As the government begins shifting away from expensive blanket subsidies to a targeted approach that primarily aids the underprivileged, diesel fuel prices in much of Malaysia are expected to increase by about 50 % on Monday ( Jun 10 ).
Malaysia, which subsidizes energy, cooking oil, and corn among other basic commodities at record highs in recent years as a result of rising commodity prices and strained government finances, has seen its payment bill rise to record levels.
Its fuel subsidy costs only has risen 10- slide from RM1.4 billion in 2019 to RM14.3 billion dinars in 2023.
The government , said last month , its plan to cut fuel subsidies this year is expected to save about RM4 billion ( US$ 853.24 million ) yearly, with the benefits expected to be be- directed to low- money groups.
In a statement released on Sunday, the Finance Ministry announced that it would begin setting fuel energy costs in accordance with industry rates.
Starting at midnight, all petrol stations along the Peninsular Malaysia will start charging RM3.35 per gallon, according to the department.
In Indonesian states and territories on Borneo, as well as for qualified logistics vehicles, the president’s subsidised fuel power system, it will continue at RM2.15 per gallon.
According to the government, fishermen and land-based public transportation vehicles like school buses and ambulances have also been offered lower fuel prices.

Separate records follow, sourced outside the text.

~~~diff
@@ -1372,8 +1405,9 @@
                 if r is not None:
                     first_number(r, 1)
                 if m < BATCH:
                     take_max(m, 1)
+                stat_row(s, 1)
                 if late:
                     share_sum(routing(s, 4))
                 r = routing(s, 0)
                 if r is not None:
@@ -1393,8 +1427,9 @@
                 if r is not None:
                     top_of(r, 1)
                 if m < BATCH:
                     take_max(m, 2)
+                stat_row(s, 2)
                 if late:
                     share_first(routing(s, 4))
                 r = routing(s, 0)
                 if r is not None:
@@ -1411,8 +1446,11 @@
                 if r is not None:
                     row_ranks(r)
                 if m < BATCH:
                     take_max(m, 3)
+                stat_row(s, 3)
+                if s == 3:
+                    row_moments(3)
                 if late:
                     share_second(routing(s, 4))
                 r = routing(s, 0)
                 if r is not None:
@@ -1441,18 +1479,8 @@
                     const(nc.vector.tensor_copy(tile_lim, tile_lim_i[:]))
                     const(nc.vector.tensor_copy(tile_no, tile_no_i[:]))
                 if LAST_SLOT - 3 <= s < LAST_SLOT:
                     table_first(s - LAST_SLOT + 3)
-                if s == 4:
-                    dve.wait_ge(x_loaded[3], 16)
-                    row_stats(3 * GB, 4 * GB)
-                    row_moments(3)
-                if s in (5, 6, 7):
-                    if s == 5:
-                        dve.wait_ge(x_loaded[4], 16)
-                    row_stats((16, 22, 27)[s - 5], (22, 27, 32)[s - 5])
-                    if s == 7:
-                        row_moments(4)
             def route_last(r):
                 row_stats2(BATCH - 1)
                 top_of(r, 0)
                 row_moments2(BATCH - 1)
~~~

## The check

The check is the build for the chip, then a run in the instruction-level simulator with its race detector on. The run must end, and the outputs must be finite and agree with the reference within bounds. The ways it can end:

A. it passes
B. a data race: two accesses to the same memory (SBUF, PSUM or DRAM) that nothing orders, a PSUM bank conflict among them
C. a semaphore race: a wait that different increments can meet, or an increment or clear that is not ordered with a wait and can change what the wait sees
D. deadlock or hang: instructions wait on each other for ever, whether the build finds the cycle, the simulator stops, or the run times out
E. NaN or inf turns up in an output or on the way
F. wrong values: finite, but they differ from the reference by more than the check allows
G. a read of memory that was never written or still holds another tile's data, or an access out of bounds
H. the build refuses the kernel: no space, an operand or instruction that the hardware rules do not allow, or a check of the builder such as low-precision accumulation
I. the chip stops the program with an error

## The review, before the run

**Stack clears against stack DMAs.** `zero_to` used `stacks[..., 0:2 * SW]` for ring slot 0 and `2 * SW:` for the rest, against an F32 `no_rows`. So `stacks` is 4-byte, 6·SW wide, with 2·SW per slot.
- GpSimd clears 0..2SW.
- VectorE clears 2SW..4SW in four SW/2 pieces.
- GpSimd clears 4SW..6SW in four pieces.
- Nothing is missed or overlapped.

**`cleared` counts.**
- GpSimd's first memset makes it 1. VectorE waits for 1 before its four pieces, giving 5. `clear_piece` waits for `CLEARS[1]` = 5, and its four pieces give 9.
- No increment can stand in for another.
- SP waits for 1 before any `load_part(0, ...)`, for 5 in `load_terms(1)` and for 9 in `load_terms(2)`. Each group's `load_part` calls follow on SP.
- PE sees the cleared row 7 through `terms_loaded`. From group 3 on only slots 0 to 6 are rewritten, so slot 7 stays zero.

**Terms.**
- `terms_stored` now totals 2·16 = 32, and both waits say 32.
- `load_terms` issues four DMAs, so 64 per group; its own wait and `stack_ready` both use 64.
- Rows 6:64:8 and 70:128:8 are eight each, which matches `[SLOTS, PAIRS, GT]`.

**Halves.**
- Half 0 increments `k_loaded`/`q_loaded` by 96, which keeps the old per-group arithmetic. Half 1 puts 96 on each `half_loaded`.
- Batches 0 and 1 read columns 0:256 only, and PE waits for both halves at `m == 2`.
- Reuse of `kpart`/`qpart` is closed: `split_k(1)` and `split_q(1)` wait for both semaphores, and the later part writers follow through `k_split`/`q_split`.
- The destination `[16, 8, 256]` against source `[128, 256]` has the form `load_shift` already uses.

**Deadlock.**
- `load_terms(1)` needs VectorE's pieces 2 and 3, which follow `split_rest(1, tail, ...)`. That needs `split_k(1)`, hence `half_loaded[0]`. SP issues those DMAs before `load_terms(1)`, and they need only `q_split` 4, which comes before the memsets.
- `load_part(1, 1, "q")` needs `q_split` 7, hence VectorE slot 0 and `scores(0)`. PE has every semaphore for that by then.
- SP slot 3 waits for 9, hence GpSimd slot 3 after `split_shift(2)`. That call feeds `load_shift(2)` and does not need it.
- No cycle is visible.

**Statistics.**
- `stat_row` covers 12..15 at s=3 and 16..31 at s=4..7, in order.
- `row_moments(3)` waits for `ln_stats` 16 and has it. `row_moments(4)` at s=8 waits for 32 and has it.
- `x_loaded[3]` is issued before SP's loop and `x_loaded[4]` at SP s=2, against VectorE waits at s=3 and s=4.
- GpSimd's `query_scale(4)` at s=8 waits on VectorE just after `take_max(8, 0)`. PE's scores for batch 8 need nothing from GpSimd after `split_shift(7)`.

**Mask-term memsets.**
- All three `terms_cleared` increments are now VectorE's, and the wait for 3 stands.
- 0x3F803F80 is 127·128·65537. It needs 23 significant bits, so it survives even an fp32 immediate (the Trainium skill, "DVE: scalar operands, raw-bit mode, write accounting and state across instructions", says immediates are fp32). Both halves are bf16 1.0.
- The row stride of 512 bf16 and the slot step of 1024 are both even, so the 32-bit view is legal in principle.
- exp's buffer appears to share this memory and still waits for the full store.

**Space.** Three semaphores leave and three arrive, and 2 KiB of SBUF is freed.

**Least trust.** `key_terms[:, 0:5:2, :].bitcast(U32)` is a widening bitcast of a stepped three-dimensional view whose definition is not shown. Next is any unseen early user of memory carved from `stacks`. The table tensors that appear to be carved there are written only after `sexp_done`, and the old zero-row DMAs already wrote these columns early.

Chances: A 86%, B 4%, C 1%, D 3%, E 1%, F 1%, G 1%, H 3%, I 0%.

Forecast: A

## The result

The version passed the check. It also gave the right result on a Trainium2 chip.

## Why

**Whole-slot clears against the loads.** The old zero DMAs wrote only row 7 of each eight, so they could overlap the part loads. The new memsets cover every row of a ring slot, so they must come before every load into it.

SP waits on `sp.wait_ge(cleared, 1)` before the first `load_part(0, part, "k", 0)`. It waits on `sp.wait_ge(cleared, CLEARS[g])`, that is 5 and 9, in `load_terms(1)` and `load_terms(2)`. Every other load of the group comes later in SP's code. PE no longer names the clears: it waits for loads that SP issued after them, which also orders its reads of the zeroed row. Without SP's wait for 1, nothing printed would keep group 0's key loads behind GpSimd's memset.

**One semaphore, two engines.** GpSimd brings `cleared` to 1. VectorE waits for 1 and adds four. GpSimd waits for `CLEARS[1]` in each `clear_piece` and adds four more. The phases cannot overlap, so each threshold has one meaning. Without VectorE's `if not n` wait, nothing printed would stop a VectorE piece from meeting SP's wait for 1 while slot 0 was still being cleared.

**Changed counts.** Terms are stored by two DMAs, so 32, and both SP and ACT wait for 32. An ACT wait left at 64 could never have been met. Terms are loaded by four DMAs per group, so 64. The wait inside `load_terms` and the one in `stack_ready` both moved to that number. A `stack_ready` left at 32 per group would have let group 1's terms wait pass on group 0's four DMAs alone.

The government will grant funds assistance to qualified Malaysians who own diesel cars, small-scale farmers, and product landowners in order to lessen the impact that might have on their incomes, according to the government.
Despite the subsidy cuts, diesel prices in Malaysia will remain among the lowest in Southeast Asia, with the fuel retailing at the equivalent of RM8.79 per litre in Singapore, RM4.43 in Indonesia, and RM4.24 in Thailand, the ministry said.